» **EXERCISE**: From the entries below, please gather each line containing the string "which".

── INPUT MATERIAL

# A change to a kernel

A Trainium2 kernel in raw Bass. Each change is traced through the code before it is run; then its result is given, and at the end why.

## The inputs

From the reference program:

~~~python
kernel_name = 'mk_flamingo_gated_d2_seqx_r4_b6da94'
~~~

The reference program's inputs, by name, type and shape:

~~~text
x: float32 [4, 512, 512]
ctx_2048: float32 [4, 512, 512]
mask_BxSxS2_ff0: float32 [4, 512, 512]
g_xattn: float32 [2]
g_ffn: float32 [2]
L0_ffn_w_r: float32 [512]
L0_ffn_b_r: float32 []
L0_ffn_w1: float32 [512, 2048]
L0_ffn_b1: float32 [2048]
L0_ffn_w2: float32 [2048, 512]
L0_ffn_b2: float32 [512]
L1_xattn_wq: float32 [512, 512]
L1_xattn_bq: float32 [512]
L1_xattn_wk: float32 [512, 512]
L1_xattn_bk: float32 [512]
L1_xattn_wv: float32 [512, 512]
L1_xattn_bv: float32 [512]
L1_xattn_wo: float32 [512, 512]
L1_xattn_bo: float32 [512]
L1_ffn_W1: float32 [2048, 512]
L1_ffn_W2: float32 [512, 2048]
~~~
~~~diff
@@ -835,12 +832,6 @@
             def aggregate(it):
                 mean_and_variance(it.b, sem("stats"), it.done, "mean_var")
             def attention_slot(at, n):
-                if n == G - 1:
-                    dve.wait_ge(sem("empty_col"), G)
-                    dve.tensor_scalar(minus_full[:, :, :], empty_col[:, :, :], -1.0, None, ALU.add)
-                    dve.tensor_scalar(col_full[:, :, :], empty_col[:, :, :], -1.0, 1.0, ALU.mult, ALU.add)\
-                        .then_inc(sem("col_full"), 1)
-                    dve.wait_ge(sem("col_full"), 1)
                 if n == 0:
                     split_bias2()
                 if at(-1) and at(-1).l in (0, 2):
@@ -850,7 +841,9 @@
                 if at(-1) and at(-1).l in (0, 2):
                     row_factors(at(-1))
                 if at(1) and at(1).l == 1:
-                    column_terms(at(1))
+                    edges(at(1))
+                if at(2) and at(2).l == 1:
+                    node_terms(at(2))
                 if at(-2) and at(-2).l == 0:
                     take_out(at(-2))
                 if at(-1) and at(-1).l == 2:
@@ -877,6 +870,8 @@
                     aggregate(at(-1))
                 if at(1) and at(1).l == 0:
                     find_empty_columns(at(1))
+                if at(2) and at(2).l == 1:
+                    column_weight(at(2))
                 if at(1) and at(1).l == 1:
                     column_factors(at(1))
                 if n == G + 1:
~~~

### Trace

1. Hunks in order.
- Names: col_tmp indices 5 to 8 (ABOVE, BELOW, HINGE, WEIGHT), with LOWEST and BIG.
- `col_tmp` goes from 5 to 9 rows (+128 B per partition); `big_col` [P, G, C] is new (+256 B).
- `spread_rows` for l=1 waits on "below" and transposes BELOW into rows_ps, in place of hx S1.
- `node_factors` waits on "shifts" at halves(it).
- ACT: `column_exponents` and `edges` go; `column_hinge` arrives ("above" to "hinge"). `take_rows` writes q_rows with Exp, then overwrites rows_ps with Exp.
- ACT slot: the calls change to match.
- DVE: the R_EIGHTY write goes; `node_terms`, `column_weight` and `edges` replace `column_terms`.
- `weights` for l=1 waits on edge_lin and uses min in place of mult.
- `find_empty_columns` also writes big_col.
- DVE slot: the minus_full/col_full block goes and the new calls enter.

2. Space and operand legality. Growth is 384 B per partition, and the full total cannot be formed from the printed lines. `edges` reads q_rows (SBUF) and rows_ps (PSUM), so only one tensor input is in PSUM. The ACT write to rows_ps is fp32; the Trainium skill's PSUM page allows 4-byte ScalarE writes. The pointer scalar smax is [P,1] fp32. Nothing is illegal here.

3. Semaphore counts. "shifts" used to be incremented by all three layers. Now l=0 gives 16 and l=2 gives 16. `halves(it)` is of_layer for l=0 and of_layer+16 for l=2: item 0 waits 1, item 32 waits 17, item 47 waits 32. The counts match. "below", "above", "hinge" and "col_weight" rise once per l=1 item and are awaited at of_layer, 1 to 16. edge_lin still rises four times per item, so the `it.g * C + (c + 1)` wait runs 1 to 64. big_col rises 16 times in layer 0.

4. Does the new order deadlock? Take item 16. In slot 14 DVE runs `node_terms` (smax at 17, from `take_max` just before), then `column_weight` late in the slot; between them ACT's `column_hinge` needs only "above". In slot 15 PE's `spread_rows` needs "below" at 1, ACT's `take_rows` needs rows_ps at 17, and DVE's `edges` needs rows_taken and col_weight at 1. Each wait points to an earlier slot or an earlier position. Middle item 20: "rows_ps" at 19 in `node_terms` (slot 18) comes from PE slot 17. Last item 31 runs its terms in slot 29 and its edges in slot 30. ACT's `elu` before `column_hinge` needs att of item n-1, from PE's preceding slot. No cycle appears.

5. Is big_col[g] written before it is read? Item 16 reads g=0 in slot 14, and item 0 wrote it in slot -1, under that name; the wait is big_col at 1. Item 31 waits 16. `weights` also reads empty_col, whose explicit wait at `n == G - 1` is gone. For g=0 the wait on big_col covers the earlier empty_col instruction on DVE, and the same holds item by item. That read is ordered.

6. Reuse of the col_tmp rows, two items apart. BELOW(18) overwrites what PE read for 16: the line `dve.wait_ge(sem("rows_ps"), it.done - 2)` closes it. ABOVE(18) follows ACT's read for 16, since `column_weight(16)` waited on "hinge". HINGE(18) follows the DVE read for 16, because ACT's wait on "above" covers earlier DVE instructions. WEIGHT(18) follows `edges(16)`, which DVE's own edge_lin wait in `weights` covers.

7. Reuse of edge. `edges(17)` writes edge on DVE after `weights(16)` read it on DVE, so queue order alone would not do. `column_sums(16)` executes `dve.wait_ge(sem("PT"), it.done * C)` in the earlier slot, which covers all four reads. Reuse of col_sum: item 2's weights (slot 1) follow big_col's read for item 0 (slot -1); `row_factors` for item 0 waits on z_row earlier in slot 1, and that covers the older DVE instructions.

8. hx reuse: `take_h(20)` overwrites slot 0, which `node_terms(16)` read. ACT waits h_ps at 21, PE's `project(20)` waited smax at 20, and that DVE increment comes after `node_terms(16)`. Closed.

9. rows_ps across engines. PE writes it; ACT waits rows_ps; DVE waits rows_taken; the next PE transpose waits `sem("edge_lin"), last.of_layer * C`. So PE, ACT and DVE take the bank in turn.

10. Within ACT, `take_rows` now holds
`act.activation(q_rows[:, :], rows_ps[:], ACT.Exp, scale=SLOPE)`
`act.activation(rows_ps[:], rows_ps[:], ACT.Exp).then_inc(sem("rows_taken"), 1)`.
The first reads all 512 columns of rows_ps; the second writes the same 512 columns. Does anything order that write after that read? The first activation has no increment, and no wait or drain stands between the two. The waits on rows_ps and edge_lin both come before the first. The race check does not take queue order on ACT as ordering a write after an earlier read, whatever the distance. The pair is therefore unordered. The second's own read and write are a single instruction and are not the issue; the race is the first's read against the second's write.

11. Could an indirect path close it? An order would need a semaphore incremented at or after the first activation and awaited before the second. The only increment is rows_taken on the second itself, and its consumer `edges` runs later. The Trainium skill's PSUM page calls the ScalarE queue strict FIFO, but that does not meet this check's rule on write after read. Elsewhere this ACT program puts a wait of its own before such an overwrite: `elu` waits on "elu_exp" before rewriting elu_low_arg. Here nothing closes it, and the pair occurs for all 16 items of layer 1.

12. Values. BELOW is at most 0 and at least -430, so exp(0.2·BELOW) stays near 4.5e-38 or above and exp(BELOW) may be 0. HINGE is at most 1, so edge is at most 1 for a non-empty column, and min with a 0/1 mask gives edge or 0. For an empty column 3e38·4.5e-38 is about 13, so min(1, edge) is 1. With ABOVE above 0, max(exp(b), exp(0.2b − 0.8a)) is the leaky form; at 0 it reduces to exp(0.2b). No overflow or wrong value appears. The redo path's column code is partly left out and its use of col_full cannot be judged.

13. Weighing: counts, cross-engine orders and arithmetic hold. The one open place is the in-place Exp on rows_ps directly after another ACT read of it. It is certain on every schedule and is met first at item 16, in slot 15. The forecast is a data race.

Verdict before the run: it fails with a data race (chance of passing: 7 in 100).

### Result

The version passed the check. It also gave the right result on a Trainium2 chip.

────

» **THE ANSWER**:
6. Reuse of the col_tmp rows, two items apart. BELOW(18) overwrites what PE read for 16: the line `dve.wait_ge(sem("rows_ps"), it.done - 2)` closes it. ABOVE(18) follows ACT's read for 16, since `column_weight(16)` waited on "hinge". HINGE(18) follows the DVE read for 16, because ACT's wait on "above" covers earlier DVE instructions. WEIGHT(18) follows `edges(16)`, which DVE's own edge_lin wait in `weights` covers.
7. Reuse of edge. `edges(17)` writes edge on DVE after `weights(16)` read it on DVE, so queue order alone would not do. `column_sums(16)` executes `dve.wait_ge(sem("PT"), it.done * C)` in the earlier slot, which covers all four reads. Reuse of col_sum: item 2's weights (slot 1) follow big_col's read for item 0 (slot -1); `row_factors` for item 0 waits on z_row earlier in slot 1, and that covers the older DVE instructions.
8. hx reuse: `take_h(20)` overwrites slot 0, which `node_terms(16)` read. ACT waits h_ps at 21, PE's `project(20)` waited smax at 20, and that DVE increment comes after `node_terms(16)`. Closed.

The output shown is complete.